Problem Statements
- Limited inventory: Exactly 200 tickets, no overselling.
- One ticket per user: Strictly enforce (assuming logged-in users only).
- Handle high concurrency: 20k+ users rushing at sale start, avoid server overload/high peak load.
- Minimize database stress: Avoid hammering the persistent DB during the peak.
Typical Solutions Fitting Your Node.js Setup
To meet your requirements:
- Use Redis as the primary hotspot for inventory and user checks (in-memory, distributed via clustering).
- Pre-load remaining tickets as a counter (e.g., atomic DECR).
- Use a Set for sold users (check/add atomically).
- Best: Redis Lua script (or Redis function in v7+) for atomicity: check stock >0, check user not bought, decrement stock, add user.
- Enforce one per user via user ID in a Redis Set.
- Handle concurrency: Virtual queue (e.g., Redis list or separate service like RabbitMQ/Kafka) or waiting room to throttle ingress.
- Offload DB: Successful attempts go to a message queue (e.g., Kafka/RabbitMQ) for async persistence; failures reject immediately.

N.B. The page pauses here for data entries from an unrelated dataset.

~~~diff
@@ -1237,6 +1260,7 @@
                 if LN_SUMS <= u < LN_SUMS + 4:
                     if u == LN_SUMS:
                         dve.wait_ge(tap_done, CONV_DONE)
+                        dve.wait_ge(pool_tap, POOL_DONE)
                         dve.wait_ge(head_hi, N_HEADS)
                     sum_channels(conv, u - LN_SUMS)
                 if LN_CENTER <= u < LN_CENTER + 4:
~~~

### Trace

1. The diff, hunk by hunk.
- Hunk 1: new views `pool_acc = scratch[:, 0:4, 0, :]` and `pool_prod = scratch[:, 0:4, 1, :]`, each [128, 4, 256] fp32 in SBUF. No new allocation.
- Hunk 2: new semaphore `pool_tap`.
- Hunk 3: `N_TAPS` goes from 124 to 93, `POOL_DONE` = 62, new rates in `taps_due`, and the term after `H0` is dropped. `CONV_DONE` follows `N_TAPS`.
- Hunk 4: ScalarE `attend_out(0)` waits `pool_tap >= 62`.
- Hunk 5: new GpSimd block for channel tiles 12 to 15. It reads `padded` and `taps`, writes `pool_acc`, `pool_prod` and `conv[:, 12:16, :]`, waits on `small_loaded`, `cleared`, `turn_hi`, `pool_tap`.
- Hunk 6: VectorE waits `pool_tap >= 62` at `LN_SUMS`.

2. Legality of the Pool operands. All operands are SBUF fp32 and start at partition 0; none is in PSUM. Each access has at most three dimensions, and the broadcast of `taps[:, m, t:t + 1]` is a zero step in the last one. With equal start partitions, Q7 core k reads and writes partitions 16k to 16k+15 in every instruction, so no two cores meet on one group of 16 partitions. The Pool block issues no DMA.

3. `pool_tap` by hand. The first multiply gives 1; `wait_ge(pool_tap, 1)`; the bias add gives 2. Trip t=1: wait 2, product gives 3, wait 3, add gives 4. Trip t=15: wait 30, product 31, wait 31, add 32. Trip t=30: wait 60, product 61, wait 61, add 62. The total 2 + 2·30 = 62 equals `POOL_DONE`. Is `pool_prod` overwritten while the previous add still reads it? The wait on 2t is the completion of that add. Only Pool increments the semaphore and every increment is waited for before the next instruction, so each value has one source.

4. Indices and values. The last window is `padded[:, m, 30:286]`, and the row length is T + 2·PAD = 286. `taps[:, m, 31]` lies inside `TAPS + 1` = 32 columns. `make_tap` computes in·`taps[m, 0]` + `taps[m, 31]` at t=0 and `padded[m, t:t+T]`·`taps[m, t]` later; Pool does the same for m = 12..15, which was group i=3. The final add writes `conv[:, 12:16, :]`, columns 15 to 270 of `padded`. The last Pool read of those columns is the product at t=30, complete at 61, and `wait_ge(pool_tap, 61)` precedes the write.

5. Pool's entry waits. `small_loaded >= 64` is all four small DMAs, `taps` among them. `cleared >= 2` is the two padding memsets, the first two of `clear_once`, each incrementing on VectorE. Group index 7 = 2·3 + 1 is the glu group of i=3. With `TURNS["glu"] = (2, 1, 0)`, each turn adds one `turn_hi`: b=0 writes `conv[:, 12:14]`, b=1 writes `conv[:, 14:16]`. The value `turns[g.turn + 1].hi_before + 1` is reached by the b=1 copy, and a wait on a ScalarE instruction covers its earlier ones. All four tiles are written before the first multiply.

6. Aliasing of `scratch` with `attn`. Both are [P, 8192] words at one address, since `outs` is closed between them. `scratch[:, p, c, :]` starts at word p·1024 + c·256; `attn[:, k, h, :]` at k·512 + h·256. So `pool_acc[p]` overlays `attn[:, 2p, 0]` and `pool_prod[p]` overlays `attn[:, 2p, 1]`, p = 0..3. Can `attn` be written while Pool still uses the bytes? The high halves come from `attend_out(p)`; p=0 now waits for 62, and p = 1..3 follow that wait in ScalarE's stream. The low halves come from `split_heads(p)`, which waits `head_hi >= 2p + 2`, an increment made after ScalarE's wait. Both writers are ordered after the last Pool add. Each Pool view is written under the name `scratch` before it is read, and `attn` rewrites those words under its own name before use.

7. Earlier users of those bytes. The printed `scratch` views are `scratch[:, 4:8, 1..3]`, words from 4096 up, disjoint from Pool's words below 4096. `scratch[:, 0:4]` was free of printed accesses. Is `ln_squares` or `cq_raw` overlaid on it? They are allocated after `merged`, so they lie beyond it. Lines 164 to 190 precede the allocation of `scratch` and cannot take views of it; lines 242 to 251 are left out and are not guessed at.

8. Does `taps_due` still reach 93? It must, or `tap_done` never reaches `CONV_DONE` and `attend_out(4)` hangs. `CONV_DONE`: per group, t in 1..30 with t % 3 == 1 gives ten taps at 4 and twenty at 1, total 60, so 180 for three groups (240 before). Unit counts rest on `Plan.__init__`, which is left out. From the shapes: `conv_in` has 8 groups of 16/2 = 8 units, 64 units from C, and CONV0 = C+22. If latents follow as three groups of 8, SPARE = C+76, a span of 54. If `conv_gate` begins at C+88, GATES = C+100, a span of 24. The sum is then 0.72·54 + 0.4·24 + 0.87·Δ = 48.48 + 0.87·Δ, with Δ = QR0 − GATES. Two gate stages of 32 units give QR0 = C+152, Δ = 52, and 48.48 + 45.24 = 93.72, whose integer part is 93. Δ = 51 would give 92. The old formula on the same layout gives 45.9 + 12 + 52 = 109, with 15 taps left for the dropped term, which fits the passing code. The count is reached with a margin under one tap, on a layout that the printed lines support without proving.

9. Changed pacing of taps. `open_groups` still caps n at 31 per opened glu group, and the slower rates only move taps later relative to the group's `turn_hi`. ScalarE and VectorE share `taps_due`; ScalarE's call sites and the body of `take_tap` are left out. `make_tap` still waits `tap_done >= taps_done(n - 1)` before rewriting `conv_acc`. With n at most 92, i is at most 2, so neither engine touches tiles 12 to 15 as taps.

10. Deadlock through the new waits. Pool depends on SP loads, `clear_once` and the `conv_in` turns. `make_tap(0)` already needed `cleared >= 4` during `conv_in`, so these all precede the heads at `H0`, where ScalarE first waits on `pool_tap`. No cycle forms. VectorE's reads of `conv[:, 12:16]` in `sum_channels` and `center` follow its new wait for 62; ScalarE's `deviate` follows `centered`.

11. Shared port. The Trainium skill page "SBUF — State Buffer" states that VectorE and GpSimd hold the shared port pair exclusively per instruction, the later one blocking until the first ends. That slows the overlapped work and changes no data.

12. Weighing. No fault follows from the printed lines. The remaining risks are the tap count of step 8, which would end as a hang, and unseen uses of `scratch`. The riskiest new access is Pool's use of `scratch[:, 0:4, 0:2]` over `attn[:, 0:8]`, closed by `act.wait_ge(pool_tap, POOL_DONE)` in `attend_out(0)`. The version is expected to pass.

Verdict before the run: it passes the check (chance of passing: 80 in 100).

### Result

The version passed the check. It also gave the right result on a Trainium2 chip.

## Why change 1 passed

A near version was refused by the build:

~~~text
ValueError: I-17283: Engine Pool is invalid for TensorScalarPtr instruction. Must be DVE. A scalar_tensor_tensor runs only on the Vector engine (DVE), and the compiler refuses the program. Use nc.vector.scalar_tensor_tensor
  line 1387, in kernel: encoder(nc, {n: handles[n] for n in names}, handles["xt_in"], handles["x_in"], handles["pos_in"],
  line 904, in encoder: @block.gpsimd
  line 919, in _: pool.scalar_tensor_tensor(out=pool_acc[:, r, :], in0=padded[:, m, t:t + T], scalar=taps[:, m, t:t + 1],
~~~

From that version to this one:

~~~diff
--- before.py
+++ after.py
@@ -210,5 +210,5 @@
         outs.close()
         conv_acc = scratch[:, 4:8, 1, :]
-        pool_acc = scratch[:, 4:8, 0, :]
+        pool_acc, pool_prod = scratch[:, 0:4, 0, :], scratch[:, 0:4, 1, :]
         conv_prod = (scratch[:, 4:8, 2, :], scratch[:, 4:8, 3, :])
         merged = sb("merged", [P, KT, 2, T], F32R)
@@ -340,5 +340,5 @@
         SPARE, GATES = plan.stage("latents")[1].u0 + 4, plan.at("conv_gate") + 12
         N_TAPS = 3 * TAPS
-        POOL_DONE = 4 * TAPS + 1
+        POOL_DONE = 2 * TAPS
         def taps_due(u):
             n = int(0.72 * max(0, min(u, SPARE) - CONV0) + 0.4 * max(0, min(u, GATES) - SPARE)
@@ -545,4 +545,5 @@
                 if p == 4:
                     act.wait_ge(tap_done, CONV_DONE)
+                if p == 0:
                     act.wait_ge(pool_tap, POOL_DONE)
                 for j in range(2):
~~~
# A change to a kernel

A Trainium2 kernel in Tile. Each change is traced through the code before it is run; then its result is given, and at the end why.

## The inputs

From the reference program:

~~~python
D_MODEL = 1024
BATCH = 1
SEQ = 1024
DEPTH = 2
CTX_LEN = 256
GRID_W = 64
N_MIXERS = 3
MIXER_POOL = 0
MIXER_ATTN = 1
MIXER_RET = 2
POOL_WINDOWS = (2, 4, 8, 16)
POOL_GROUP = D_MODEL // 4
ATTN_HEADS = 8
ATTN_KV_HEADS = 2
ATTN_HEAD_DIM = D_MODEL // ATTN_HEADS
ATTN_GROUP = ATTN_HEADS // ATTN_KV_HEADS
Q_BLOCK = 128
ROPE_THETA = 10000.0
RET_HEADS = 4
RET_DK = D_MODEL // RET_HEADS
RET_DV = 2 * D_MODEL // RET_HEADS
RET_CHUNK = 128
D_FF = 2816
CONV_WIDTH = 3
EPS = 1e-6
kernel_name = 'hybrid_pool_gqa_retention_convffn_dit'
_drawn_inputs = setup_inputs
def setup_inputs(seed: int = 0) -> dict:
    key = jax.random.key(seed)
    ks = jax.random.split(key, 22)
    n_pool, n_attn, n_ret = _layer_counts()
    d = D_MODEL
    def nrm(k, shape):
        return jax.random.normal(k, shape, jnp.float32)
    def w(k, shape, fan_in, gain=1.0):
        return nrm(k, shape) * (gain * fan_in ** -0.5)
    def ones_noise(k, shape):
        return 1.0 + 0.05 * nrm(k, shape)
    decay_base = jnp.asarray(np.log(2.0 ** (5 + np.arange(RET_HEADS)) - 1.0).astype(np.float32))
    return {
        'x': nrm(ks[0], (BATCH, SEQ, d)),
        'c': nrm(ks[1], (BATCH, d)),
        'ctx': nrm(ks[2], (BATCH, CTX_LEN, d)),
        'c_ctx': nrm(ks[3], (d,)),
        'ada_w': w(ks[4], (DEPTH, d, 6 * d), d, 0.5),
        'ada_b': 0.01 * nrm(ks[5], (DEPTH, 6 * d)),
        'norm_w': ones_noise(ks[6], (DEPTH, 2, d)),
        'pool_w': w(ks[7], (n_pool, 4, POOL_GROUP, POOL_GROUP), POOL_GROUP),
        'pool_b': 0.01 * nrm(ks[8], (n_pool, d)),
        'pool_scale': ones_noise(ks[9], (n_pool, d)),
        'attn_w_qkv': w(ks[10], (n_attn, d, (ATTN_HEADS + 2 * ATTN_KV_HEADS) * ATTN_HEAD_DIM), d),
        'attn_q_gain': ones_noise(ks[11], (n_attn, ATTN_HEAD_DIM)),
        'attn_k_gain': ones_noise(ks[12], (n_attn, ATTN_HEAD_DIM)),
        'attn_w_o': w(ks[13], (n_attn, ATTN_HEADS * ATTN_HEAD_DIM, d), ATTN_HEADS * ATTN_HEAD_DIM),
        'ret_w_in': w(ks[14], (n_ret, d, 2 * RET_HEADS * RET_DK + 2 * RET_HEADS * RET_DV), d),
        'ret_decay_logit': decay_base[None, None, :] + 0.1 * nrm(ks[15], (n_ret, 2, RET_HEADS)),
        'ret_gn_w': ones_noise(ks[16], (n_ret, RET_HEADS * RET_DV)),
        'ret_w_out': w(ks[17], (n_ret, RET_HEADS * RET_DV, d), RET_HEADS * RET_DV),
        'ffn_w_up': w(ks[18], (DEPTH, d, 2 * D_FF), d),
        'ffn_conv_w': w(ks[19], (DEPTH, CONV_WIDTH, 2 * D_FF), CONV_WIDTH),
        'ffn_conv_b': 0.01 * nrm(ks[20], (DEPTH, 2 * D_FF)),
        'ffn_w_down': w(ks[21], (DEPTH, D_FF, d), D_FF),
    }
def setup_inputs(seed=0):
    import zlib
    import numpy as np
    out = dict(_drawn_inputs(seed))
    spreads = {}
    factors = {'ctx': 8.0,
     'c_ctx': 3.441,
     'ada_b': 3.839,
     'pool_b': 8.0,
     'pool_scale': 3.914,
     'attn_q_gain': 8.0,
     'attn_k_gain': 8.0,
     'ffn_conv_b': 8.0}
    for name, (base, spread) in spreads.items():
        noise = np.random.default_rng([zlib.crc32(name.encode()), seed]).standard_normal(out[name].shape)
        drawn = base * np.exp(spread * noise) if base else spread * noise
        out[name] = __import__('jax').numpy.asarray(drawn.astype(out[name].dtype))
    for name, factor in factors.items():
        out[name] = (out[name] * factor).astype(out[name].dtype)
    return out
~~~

- Node.js scaling: Cluster with PM2, share Redis, use worker threads for non-blocking I/O.
This pattern prevents overselling reliably while keeping peak DB hits near zero.
Proposed Solutions
1. In-Memory Ticket Counter
- Use Redis to maintain a ticket counter initialized to 200.
- Each purchase attempt decrements the counter atomically.
- If the counter reaches zero, further attempts are rejected.
- Pros: Fast, low latency.
- Cons: Requires Redis setup, potential single point of failure (mitigated with clustering).
- Example Redis command:
redis-cli
DECR ticket_counter
2. User Purchase Tracking
- Maintain a Redis Set to track users who have already purchased a ticket.
- Before processing a purchase, check if the user ID exists in the Set.
- If it exists, reject the purchase; otherwise, add the user ID to the Set.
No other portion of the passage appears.